- Active: 1745–1746
- Country: Kingdom of Great Britain
- Branch: British Army
- Type: Infantry
- Engagements: Jacobite rising of 1745

Commanders
- Colonel of the Regiment: John Russell, 4th Duke of Bedford

= 68th Regiment of Foot (1745) =

The 68th Regiment of Foot, or Bedford's Regiment, was a regiment in the British Army from 1745 to 1746.

== History ==
In response to the Jacobite rising of 1745, the regiment was raised in Bedfordshire by John Russell, 4th Duke of Bedford. It was the first of the new provincial regiments to be declared half-complete, on October 10. It received the rank 68th.

On November 30, the Duke of Cumberland reviewed the regiment and was disappointed, writing to the Duke of Newcastle: "‘I am sorry to speak my fears that they will rather be a hindrance than a service to me, for this regiment was represented to be the most forward regiment of them, yet neither officers nor men know what they are about, so how they will do before an enemy God alone knows." As of December 14, it mustered 764 NCOs and privates for an authorized strength of 780.

The Duke of Bedford, as colonel of the regiment, personally led his men but an attack of gout prevented him from marching north with them.

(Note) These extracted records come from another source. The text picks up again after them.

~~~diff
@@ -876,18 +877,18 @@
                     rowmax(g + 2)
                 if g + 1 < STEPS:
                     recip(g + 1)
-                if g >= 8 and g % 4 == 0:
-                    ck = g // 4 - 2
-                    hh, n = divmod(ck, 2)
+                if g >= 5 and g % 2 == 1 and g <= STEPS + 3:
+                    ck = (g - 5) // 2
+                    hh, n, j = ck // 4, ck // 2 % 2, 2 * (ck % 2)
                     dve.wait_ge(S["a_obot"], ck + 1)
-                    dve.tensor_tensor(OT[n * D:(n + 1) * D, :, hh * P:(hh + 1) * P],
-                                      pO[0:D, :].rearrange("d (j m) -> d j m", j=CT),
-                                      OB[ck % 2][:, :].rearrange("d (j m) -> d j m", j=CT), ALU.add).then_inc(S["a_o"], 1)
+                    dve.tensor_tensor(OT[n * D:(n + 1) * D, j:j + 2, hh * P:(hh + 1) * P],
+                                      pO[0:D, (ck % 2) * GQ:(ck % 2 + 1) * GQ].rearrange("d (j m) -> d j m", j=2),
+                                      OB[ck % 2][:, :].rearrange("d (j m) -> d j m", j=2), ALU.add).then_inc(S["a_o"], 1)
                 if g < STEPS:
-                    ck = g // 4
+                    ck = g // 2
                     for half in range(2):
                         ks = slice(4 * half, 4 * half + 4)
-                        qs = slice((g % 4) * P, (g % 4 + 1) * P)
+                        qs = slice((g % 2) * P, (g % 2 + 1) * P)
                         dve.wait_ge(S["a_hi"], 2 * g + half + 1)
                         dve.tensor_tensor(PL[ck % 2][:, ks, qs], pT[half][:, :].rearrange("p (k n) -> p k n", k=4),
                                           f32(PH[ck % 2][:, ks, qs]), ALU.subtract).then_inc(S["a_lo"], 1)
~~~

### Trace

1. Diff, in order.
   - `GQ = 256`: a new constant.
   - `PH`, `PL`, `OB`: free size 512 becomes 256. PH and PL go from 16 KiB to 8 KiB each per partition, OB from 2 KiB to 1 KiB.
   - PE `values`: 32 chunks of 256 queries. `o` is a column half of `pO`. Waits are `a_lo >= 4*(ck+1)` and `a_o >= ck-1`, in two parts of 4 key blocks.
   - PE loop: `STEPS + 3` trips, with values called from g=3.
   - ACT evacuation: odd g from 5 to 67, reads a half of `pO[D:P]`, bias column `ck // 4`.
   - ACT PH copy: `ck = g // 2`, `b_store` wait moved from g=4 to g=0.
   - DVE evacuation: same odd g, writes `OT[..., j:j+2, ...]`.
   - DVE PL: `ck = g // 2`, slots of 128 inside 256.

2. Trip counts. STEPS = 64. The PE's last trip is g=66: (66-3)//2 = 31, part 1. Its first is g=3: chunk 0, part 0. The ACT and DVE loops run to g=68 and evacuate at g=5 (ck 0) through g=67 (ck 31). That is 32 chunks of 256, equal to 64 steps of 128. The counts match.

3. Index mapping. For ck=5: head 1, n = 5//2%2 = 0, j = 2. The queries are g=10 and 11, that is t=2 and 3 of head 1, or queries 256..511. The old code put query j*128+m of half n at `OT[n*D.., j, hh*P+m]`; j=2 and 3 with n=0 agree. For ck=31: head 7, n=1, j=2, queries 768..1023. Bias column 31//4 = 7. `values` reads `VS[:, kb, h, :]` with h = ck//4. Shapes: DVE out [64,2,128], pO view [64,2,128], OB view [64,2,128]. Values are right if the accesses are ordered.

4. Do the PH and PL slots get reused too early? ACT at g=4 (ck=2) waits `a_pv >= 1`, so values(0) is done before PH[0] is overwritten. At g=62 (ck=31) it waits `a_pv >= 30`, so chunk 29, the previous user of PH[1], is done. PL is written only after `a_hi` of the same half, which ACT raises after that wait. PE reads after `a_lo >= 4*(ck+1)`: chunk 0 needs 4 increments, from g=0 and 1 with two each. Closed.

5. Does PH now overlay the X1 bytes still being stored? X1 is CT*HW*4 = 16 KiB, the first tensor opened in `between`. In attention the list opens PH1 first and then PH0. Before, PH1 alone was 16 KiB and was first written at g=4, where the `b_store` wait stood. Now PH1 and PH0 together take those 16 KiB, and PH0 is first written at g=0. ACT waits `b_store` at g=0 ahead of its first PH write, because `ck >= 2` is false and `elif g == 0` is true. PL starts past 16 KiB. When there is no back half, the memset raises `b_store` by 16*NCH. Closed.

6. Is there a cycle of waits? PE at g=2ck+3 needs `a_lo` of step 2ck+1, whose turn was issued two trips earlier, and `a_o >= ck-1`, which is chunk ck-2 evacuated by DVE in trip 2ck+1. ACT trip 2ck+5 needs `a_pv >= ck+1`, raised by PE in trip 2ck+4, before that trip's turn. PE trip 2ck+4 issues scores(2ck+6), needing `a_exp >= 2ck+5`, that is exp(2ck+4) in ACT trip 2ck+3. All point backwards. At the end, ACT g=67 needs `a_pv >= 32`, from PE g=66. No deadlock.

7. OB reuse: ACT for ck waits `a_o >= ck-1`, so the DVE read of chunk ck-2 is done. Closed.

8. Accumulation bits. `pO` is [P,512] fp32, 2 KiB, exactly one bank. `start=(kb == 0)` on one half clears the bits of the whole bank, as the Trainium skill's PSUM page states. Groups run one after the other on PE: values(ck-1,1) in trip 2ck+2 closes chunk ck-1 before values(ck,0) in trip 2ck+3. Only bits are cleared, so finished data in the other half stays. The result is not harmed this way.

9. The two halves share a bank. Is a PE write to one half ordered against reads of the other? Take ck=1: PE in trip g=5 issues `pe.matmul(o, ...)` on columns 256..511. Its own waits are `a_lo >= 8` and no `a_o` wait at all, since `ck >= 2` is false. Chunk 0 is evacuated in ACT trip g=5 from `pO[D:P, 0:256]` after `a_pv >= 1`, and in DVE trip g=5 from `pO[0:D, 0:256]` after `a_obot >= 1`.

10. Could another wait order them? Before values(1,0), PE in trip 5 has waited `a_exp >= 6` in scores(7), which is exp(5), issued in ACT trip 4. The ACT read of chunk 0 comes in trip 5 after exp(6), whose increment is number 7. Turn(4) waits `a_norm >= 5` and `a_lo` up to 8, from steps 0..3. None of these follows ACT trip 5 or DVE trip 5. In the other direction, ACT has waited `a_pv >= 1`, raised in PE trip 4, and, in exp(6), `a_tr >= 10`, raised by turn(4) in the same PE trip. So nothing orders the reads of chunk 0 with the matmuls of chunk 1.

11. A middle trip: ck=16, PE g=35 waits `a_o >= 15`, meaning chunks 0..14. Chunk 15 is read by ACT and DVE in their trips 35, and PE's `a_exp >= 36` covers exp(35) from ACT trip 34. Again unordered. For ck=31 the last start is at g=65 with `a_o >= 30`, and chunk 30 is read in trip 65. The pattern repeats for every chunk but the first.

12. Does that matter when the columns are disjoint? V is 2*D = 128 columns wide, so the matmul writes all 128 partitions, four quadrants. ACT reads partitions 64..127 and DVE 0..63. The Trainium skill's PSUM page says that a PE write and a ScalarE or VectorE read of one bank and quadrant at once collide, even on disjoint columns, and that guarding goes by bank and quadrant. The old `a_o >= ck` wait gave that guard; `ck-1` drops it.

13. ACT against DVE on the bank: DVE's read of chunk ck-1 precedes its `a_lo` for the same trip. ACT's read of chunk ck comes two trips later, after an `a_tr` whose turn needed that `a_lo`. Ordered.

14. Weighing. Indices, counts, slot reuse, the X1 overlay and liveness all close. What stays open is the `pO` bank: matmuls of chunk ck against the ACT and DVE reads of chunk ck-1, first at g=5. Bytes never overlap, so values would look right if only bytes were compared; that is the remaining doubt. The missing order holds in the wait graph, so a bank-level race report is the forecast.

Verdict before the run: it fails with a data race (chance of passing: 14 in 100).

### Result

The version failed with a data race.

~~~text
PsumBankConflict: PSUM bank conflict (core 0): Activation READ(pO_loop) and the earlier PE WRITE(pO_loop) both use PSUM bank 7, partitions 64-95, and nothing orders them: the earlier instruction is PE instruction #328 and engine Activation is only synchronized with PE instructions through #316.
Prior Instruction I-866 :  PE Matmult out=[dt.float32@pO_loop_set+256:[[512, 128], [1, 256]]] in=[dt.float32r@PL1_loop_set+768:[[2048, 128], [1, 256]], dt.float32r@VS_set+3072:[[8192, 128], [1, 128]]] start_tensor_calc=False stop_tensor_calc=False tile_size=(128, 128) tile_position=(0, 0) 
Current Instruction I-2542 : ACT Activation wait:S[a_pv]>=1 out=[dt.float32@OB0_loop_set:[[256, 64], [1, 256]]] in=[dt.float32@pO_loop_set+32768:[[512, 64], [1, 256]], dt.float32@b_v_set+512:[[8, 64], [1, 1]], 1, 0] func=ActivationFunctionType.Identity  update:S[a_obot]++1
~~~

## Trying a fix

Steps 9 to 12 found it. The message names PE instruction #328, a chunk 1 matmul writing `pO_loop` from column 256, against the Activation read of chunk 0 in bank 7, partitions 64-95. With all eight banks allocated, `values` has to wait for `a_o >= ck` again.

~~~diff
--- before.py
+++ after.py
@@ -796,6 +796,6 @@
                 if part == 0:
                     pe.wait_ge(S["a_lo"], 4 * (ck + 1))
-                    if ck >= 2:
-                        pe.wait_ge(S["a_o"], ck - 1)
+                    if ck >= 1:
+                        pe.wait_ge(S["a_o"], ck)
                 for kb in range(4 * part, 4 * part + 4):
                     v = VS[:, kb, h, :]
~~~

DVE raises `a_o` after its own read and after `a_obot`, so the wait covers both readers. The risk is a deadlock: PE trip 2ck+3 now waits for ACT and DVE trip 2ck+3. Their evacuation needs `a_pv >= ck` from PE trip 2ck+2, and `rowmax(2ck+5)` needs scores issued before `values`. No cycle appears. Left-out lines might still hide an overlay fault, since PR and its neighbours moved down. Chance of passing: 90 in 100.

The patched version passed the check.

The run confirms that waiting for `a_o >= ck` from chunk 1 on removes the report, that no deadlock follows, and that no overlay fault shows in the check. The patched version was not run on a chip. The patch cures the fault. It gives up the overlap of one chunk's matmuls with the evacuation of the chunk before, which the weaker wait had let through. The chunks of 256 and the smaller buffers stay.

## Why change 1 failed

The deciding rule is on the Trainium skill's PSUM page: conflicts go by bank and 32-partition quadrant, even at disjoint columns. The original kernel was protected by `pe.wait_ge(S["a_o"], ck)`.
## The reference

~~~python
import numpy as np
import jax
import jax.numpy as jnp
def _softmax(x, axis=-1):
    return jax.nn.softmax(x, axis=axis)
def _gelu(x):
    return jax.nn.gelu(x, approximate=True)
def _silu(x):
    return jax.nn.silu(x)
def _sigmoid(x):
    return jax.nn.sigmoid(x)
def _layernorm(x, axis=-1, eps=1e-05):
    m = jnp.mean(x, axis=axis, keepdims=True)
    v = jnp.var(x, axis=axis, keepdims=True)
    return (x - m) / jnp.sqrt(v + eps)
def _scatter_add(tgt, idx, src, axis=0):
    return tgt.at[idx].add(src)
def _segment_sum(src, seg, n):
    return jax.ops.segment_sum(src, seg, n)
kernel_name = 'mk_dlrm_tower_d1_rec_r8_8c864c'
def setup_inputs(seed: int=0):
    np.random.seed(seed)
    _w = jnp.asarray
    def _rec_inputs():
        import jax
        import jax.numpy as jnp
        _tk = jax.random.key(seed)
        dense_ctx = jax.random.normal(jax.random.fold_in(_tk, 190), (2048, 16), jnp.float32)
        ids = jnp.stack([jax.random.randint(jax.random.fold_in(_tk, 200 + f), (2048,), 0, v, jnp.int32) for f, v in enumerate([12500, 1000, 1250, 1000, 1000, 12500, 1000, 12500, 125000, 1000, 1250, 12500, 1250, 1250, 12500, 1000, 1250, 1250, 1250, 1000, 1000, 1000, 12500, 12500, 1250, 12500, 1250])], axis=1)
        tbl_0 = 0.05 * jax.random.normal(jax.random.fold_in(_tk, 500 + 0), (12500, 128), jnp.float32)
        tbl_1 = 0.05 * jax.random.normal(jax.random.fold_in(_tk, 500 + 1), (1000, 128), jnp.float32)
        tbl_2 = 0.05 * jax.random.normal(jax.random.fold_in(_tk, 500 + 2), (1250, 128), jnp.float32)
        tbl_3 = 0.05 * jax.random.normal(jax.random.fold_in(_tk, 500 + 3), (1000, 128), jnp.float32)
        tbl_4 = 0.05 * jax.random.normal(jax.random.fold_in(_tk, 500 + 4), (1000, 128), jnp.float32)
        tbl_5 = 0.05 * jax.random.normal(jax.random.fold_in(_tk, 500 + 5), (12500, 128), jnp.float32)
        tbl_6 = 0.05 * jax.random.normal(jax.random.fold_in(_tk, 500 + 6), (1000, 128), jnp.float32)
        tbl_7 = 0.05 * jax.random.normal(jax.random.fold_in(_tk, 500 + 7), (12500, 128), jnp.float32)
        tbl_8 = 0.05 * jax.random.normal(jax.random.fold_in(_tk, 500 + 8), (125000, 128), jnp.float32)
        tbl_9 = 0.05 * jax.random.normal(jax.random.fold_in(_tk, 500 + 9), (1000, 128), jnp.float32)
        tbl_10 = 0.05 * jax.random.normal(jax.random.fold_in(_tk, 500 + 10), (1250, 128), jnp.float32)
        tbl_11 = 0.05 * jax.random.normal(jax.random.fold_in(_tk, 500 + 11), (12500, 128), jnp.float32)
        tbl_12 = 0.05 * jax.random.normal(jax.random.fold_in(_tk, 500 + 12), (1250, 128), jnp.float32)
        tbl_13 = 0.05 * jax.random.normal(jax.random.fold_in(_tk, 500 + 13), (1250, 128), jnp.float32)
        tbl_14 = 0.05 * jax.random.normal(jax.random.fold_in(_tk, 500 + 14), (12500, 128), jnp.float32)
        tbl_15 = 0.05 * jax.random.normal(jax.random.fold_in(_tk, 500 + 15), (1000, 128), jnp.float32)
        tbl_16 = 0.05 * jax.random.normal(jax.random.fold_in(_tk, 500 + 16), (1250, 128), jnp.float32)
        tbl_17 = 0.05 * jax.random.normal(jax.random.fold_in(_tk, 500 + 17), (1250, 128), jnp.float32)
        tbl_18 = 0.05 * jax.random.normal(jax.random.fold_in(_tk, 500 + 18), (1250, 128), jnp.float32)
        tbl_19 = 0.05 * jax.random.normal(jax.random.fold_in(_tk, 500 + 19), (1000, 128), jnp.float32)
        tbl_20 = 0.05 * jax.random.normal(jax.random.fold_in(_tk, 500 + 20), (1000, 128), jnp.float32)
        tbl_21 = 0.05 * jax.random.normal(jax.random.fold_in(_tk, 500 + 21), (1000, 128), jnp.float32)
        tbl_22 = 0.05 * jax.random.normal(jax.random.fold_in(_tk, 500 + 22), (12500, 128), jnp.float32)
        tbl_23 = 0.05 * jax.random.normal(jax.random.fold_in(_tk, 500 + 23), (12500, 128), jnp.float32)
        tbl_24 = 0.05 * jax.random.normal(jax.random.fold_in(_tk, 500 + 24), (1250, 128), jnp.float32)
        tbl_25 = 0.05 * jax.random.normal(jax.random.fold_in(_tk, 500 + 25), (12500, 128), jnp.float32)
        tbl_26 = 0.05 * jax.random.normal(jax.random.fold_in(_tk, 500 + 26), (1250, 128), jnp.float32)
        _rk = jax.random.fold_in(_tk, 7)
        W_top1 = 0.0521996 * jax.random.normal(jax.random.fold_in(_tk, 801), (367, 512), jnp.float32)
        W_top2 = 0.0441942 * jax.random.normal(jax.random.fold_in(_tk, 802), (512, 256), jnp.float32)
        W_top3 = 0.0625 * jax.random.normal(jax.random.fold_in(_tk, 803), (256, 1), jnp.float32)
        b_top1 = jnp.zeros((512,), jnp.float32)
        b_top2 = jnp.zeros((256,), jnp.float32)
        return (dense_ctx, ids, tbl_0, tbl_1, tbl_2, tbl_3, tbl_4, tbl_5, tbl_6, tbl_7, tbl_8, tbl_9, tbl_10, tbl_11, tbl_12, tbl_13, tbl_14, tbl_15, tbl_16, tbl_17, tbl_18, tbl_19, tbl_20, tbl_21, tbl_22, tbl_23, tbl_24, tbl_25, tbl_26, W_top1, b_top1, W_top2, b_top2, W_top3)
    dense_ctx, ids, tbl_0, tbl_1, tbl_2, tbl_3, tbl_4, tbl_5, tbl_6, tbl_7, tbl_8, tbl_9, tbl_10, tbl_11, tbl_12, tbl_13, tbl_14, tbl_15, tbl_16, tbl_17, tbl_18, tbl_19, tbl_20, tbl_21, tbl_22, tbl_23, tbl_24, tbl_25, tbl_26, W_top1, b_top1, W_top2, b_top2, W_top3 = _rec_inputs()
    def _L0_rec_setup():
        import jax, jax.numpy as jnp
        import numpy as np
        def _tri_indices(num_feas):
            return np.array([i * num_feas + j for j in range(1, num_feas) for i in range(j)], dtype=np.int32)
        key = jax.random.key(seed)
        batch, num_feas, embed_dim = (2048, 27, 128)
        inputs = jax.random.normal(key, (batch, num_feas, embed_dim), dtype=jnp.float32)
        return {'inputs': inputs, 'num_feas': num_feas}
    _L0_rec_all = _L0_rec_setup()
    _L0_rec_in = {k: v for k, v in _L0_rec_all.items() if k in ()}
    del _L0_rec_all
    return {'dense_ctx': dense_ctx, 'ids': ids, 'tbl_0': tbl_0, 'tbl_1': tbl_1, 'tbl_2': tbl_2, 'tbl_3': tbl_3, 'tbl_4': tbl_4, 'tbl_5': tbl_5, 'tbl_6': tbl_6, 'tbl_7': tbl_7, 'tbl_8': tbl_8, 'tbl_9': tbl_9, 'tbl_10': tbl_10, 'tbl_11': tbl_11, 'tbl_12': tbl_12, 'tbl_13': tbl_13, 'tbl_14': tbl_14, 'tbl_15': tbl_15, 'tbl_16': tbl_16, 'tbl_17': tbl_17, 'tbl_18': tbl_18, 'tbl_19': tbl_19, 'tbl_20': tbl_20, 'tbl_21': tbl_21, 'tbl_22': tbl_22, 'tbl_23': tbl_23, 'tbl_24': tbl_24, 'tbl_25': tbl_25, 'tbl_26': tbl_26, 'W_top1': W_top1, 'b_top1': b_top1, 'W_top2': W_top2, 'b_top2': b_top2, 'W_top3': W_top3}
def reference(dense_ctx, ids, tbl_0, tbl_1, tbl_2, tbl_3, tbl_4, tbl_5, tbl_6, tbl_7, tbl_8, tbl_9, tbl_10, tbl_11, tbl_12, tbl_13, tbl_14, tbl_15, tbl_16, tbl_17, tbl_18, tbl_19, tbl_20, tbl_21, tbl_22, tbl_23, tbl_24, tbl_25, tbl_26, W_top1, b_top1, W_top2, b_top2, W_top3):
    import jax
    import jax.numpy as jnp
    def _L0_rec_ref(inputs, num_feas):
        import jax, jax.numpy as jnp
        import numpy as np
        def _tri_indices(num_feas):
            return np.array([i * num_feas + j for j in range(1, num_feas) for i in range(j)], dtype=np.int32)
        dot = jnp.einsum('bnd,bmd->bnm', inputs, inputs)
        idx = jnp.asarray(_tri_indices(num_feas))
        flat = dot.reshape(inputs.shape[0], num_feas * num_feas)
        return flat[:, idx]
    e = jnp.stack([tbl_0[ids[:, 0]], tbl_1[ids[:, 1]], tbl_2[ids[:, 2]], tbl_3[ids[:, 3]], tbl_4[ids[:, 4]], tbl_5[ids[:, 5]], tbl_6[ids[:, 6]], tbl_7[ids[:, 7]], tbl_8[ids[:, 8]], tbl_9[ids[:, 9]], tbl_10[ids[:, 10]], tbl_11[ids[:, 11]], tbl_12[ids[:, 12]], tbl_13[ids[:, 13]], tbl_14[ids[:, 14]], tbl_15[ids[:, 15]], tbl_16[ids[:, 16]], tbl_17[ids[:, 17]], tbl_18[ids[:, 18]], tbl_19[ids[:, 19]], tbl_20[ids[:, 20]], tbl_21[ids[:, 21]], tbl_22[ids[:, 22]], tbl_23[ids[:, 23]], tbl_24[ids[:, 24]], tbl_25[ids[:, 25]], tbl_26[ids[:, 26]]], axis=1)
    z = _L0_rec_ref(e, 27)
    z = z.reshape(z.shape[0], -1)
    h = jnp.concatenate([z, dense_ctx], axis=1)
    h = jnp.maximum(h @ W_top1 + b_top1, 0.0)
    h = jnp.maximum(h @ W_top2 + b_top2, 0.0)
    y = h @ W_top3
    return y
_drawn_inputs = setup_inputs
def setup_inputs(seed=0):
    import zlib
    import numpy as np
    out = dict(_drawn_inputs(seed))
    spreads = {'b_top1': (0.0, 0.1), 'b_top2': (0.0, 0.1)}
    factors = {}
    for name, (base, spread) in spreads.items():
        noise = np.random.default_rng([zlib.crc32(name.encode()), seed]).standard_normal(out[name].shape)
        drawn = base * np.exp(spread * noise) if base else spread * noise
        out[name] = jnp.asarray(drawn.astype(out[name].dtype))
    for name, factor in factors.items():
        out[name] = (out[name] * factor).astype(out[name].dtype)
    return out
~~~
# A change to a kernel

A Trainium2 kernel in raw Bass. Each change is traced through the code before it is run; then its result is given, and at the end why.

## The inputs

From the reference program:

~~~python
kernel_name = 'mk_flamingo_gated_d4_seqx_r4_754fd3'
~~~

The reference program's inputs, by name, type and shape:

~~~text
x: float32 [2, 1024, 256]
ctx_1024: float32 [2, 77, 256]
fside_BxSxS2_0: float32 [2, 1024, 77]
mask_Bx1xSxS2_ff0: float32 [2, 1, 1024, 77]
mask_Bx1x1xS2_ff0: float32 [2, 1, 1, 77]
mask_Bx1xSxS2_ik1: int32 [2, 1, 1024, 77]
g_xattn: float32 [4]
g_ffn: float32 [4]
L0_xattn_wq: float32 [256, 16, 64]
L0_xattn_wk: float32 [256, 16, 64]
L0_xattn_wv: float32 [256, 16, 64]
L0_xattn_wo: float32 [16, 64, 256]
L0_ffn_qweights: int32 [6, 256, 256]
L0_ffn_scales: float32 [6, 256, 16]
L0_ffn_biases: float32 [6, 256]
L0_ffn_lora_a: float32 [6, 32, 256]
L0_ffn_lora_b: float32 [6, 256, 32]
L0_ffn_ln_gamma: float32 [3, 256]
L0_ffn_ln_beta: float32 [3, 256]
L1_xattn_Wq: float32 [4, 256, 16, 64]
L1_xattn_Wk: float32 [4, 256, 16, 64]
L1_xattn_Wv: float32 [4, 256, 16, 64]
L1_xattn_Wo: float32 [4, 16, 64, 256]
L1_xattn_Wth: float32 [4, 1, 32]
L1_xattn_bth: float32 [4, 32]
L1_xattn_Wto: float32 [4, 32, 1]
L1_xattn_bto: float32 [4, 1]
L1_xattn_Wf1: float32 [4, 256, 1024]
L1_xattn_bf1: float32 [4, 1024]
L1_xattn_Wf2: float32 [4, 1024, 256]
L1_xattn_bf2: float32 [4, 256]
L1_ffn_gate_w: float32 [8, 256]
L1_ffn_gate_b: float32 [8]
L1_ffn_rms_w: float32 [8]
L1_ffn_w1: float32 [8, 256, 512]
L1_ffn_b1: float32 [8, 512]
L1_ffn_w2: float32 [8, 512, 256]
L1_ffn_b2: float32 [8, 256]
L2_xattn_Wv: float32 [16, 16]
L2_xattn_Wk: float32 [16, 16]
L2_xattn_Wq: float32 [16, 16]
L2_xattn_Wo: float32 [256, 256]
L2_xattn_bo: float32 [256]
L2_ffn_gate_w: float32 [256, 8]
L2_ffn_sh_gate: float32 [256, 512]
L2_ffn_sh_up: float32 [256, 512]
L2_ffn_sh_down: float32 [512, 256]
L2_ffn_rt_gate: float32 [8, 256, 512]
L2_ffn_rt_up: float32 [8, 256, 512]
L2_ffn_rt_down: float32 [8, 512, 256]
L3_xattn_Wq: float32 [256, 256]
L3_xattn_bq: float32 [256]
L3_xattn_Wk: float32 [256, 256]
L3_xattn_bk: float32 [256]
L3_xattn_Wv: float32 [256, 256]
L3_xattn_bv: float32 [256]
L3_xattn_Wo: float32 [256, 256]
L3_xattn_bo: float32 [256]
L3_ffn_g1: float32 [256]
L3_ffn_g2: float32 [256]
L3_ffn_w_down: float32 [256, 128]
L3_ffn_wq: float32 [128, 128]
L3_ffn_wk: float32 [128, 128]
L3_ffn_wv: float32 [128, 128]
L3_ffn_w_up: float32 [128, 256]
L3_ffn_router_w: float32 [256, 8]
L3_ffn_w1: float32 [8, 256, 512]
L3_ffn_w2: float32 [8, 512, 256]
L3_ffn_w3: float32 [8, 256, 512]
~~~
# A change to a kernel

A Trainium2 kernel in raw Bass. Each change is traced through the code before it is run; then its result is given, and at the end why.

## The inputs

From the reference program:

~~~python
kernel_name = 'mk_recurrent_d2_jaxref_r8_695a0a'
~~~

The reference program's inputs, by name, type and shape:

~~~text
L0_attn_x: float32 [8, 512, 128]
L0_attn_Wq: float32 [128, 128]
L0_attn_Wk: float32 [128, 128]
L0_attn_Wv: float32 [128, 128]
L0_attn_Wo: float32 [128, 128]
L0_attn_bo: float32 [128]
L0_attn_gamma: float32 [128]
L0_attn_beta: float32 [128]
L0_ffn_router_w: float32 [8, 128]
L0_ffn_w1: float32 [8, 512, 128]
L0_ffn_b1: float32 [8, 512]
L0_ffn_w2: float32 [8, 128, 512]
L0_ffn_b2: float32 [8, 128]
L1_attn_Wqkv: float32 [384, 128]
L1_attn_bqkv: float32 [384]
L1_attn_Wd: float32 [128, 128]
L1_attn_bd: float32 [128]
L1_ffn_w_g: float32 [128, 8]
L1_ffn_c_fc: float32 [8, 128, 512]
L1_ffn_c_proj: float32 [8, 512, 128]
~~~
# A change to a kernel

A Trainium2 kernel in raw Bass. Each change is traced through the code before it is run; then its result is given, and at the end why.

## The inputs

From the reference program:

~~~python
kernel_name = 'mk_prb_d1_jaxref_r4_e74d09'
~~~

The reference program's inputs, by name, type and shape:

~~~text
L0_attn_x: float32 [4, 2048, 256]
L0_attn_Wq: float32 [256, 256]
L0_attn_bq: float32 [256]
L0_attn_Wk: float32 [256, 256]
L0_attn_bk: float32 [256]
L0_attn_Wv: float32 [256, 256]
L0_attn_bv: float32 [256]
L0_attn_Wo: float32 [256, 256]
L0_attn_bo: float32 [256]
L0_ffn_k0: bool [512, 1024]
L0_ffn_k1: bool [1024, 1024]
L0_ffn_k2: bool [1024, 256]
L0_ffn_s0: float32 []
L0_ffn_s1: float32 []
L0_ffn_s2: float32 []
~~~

In December, the regiment was part of Cumberland's Army that successfully besieged Carlisle. It was then used to garrison Newcastle upon Tyne.

From June, the 68th Foot continued its mission by guarding Jacobite prisoners. It was disbanded at Bedford in the second half of August.

== Uniform ==
Most of the regiment raised by noblemen in 1745 had blue coats and red facings.